Boris Akunin’s Sebald Lecture delivered in London on February 4, is now available online. He talks about motherly manipulation, being tramautized by Steinbeck – i.e. everything you’d expect a lecture on translation to be about. But he also talks about the specific place of translation in the Soviet Union and how it was “cleaner” than politically compromised literary work (the kind that could be published, at least) and how great writers like Akhmatova, Pasternak and Zoschenko turned their efforts to translation (the latter to Finnish prose, while Akhmatova translated Chinese and Korean classics). It’s a fascinating read (and, in reference to the headline above, he also mentions “the most celebrated misprint in the history of the magazine” Foreign Literature, where he worked.)
Zweig and a box of chocolates
On February 14 at London’s Austrian Cultural Forum there will be a Valentine’s Day evening devoted to lovers of Stefan Zweig. While they are a year off in noting the 70th anniversary of his death (it’s the 71st – and for his 70th last year the National Library of Israel uploaded his suicide note) there has been and continues to be a wave of publications and republications of Zweig’s work in English.

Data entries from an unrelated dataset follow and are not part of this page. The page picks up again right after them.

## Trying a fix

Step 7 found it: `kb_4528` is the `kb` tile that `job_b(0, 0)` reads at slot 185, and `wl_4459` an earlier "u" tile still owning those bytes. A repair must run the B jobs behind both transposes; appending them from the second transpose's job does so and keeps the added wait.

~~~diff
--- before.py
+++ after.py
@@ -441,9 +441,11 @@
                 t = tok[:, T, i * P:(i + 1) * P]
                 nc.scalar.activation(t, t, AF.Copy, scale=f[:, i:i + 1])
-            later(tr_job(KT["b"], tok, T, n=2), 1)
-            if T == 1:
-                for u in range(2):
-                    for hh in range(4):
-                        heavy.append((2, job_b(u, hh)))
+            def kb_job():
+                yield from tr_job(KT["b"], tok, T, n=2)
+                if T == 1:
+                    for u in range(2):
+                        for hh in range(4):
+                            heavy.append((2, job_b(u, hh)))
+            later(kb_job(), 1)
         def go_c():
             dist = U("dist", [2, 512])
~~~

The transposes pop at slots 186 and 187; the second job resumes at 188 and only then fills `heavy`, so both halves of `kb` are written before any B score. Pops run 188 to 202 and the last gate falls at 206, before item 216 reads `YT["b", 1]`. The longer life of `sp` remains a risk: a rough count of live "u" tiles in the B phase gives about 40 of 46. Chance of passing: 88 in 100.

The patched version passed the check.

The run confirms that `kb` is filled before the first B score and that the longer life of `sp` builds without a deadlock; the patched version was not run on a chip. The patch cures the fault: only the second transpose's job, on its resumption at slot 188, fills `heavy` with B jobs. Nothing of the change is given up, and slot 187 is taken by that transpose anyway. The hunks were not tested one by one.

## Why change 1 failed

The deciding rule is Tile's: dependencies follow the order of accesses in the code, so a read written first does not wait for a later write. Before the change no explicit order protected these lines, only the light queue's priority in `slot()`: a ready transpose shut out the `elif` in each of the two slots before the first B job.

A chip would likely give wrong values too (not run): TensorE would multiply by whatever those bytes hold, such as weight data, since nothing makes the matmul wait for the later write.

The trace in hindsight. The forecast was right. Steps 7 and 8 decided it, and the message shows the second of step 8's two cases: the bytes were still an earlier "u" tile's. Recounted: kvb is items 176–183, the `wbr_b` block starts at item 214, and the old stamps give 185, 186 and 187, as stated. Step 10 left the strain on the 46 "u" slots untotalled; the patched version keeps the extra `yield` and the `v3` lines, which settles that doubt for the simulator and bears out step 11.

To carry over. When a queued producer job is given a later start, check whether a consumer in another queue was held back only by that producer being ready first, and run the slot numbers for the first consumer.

Most recently, Pushkin Press published Letter from an Unknown Woman and other stories in a translation by Anthea Bell. This adds to the already considerable number of beautifully designed books from the same author-publisher-translator combination. It’s gotten to the point that when I see a shelf of them in a bookstore I’m not sure which stories I already have but want to get the book anyway.
Pushkin Press will also be putting out some of Zweig’s biographical non-fiction later this year, first with the Mental Healers: Mesmer, Eddy, Freud, followed by Magellan.
Antony Beevor, Ali Smith and Amanda Hopkinson will be participating at the London event, which will involve music, reading and discussion. If you want to go and don’t have tickets yet, too bad – it’s sold out. But then if you’ve read Zweig’s books you should know that life is full of disappointments.